Une offre sérieuse répond aux cinq sans détour. Une réponse évasive sur l'une d'elles suffit à justifier un refus.
Ce filtre s'ajoute utilement aux points de vérification rassemblés dans robot de trading : les 3 questions à poser, et à la comparaison plus large présentée dans trading automatisé ou humain : comment choisir.
Aucun de ces cinq mots ne dit si un programme est bon. Ils disent tous quelque chose sur ce que vous risquez, ce qui est une information plus utile.
Ce qu'il faut retenir
- Le levier amplifie les deux sens : avec un levier de 20, une variation défavorable de 5 % efface un dépôt de 500 €.

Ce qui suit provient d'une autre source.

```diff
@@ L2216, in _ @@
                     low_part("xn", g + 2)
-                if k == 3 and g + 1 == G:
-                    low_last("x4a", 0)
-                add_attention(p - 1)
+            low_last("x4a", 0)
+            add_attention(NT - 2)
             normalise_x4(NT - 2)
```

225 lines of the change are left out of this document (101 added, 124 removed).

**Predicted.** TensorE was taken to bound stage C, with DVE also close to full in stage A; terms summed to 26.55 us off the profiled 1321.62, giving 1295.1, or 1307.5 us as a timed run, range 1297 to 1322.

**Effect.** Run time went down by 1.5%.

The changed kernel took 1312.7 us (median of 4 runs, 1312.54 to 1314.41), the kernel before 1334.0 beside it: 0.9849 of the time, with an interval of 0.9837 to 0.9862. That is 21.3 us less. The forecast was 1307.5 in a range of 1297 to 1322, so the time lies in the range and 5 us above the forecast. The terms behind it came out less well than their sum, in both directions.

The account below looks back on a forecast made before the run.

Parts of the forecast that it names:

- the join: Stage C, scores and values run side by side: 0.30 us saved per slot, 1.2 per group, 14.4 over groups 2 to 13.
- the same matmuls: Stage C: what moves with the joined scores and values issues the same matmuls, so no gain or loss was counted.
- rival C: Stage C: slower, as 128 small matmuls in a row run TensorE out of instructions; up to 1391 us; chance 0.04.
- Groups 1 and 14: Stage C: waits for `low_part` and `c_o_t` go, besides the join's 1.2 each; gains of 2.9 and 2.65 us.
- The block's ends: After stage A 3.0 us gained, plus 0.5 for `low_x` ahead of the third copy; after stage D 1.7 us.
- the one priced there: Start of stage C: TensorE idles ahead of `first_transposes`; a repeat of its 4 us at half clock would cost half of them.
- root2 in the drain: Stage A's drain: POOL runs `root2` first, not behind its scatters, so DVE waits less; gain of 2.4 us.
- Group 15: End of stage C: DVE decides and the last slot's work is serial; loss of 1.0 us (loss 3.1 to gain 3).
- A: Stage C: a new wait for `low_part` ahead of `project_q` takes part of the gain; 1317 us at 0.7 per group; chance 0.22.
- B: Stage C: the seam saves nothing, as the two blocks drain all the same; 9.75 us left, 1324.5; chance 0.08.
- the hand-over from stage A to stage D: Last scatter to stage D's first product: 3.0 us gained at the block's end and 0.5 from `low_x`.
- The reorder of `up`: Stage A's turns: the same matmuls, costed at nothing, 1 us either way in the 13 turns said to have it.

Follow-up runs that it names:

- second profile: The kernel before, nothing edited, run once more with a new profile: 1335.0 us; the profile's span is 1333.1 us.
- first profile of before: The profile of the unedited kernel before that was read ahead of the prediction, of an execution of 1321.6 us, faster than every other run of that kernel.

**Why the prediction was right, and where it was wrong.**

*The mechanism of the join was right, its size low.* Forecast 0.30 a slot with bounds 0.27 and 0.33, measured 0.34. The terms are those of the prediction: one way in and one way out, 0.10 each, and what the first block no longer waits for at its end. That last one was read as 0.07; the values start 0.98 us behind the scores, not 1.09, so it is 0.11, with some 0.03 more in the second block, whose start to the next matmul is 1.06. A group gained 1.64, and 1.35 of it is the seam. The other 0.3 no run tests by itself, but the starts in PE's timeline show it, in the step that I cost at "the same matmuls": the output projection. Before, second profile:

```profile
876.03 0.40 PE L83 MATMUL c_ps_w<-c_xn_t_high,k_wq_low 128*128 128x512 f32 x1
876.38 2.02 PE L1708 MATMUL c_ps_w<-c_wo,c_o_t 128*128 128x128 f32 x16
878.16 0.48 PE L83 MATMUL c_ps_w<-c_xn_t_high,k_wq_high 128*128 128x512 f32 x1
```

- Le lot fixe la taille minimale d'une opération, donc la part de compte engagée d'un coup.
- Le glissement crée un écart répété entre le prix visé et le prix obtenu, absent des simulations.
- La sur-optimisation produit des résultats passés brillants et non reproductibles.
- L'appel de marge peut déclencher une fermeture forcée au plus mauvais moment ; demandez la procédure exacte avant de signer.